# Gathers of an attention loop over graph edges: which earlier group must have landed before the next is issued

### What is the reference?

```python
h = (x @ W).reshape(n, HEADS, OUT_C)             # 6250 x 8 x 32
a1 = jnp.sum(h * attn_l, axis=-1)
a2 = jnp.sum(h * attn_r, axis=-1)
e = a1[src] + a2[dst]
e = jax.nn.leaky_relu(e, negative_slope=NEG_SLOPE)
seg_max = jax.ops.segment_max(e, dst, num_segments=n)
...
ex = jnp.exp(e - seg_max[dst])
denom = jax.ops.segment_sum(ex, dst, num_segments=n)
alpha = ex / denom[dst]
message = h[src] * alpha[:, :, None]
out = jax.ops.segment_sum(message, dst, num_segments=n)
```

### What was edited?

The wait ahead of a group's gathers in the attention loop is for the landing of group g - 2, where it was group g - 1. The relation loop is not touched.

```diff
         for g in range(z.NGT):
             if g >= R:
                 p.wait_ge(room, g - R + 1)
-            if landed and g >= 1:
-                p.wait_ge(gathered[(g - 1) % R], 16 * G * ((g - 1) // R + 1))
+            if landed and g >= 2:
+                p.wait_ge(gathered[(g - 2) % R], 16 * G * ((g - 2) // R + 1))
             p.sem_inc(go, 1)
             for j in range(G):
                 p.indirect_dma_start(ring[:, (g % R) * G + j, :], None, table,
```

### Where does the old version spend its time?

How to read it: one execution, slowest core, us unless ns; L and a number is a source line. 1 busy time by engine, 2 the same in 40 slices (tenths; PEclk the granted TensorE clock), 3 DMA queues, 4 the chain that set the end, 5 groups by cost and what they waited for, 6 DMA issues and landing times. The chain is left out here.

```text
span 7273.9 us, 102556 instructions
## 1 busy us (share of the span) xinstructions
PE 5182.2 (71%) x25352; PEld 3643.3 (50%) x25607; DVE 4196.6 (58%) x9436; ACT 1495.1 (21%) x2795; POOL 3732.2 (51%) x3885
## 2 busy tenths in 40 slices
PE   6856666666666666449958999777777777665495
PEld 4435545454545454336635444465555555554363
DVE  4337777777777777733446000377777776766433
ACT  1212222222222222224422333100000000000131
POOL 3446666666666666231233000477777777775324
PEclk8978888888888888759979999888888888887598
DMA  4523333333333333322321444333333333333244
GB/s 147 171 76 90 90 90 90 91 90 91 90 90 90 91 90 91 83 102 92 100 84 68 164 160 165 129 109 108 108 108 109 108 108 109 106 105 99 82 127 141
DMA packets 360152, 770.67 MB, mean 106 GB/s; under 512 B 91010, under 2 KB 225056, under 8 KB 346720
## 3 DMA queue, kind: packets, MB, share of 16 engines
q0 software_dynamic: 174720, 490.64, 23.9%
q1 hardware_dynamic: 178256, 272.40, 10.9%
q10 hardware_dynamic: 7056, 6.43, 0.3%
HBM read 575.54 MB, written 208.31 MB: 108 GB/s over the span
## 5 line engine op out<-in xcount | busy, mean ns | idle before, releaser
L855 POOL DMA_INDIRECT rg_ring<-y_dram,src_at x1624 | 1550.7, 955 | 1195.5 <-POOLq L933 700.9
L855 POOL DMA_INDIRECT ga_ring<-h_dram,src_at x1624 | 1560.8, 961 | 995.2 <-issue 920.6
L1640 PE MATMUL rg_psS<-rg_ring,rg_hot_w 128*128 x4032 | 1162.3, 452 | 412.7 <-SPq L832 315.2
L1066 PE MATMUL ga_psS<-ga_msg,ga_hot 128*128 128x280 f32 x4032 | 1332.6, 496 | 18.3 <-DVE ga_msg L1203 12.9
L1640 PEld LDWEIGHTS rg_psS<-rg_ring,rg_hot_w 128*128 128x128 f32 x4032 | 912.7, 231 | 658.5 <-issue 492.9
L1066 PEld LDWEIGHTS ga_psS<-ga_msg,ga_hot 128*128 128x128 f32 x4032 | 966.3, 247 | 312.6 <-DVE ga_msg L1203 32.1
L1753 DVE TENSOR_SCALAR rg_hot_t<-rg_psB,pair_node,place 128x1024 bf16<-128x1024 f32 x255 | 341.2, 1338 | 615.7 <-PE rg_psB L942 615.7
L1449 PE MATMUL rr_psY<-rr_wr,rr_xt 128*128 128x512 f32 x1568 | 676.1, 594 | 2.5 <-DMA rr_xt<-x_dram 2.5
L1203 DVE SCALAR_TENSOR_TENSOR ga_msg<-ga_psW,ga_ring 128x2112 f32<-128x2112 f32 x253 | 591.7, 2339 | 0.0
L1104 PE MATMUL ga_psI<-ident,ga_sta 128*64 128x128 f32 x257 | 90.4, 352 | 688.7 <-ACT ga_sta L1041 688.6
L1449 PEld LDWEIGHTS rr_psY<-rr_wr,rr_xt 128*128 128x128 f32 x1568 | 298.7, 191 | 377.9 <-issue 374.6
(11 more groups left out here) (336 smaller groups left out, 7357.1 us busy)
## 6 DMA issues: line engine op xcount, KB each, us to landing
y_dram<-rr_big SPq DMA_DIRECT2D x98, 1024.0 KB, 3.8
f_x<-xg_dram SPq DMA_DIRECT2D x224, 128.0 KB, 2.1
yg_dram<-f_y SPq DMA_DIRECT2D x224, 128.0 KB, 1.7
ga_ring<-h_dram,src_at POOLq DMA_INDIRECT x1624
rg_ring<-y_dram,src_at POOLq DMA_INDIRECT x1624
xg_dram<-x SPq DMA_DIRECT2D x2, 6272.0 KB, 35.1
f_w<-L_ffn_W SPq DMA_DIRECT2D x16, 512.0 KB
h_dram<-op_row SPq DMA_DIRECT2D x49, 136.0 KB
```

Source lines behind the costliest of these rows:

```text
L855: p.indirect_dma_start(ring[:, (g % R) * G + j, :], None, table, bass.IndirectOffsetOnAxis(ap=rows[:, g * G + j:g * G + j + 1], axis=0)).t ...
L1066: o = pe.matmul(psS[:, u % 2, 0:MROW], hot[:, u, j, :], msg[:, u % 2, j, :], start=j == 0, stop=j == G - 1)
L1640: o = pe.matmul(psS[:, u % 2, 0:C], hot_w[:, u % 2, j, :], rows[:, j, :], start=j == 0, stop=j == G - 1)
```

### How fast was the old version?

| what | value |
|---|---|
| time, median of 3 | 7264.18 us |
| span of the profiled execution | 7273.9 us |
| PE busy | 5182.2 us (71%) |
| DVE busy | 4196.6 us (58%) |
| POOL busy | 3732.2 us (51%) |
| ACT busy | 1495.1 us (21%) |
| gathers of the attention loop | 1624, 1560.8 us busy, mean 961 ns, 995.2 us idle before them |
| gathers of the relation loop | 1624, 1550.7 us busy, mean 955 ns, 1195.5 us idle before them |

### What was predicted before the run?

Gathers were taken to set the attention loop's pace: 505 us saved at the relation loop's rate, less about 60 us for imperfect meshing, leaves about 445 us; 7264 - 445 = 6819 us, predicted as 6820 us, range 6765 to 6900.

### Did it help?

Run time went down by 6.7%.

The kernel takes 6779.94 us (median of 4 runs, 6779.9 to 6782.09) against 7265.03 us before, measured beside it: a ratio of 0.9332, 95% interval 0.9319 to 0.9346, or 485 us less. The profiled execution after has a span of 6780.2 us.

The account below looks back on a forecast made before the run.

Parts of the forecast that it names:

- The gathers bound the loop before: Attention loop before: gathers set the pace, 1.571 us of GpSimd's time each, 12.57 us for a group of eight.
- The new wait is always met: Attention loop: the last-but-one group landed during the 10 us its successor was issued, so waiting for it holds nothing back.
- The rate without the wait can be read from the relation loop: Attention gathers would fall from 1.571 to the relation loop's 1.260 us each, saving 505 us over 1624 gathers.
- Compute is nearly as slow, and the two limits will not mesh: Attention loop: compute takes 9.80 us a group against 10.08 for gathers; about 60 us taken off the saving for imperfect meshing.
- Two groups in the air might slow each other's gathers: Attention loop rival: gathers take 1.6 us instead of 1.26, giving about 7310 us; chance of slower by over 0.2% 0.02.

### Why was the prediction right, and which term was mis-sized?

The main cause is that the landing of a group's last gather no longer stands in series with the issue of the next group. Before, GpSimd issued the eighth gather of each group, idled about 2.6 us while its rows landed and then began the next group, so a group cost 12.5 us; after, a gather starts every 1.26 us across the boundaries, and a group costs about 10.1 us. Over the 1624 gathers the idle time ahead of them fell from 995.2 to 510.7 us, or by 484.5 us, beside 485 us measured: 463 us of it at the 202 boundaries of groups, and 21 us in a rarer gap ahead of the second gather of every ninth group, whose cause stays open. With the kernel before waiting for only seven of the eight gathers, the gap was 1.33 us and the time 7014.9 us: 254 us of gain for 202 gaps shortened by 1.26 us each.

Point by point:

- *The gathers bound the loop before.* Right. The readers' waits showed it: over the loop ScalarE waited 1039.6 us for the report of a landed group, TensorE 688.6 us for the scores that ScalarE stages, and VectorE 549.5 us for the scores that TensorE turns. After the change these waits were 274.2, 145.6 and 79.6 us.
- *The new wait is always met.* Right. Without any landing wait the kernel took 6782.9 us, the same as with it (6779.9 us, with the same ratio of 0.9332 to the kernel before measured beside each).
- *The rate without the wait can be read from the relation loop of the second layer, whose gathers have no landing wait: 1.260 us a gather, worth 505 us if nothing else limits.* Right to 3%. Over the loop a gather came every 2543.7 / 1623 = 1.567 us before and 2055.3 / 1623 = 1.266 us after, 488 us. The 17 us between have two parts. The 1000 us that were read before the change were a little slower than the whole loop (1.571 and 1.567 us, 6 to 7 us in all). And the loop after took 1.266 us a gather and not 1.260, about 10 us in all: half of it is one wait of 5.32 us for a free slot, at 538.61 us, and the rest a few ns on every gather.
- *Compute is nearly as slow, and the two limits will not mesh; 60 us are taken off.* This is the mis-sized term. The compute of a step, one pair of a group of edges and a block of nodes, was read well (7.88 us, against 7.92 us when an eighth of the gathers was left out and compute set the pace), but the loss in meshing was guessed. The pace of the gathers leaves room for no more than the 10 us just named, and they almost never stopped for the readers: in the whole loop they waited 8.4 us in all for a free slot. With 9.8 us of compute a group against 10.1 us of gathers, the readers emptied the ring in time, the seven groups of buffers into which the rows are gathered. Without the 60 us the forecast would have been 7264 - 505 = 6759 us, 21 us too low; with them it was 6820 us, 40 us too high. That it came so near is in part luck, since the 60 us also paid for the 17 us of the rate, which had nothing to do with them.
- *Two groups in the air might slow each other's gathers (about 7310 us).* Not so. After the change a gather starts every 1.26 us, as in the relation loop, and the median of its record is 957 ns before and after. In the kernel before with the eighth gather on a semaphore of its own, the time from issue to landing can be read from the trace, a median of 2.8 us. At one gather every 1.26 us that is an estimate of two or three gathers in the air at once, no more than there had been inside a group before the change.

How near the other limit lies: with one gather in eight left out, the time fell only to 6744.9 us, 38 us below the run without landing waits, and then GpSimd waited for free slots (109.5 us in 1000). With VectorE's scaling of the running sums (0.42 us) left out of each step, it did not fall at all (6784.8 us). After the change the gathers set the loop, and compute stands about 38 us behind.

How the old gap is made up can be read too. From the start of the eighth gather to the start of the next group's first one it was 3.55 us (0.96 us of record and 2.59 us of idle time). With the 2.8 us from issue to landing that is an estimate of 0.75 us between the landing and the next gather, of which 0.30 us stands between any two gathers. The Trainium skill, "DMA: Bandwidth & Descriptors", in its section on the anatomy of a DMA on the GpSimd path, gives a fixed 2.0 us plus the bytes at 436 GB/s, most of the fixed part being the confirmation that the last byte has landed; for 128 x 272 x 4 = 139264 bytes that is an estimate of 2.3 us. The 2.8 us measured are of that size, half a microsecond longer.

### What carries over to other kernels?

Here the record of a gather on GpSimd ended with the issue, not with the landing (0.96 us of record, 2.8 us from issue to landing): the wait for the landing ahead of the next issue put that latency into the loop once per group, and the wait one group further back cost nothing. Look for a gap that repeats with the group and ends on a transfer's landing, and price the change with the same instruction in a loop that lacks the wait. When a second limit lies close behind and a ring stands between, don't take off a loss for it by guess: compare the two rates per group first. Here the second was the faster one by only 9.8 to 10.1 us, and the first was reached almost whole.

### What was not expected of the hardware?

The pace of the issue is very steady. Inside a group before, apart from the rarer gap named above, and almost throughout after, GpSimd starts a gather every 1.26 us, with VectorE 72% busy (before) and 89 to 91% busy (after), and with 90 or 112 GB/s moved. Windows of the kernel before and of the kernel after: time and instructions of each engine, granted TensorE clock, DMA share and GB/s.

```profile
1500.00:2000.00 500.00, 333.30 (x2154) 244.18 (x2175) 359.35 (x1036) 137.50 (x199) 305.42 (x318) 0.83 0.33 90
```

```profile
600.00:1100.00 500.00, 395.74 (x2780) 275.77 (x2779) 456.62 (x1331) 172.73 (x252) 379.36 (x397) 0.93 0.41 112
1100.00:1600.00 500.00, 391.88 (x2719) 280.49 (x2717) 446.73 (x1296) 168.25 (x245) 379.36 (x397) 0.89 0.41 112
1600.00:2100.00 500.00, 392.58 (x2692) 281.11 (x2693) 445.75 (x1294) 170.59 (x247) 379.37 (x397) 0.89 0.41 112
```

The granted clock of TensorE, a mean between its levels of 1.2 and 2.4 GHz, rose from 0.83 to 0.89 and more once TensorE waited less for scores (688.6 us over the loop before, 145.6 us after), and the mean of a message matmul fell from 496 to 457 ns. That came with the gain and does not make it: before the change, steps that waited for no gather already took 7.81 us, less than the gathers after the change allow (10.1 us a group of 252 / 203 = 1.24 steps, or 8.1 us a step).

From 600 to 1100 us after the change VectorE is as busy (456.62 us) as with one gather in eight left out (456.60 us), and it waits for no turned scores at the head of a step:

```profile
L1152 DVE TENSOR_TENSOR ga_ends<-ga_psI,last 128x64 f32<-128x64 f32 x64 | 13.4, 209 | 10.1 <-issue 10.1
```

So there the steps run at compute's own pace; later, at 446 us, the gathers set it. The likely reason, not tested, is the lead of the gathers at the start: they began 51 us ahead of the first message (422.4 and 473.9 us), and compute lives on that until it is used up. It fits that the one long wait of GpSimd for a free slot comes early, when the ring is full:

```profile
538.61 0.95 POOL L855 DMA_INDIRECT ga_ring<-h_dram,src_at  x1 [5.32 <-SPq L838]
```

----

[Task goal]:
Once you have checked every line of the material above, return the ones that hold the string "LDWEIGHTS".

[Expected answer]:
L1640 PEld LDWEIGHTS rg_psS<-rg_ring,rg_hot_w 128*128 128x128 f32 x4032 | 912.7, 231 | 658.5 <-issue 492.9
L1066 PEld LDWEIGHTS ga_psS<-ga_msg,ga_hot 128*128 128x128 f32 x4032 | 966.3, 247 | 312.6 <-DVE ga_msg L1203 32.1
L1449 PEld LDWEIGHTS rr_psY<-rr_wr,rr_xt 128*128 128x128 f32 x1568 | 298.7, 191 | 377.9 <-issue 374.6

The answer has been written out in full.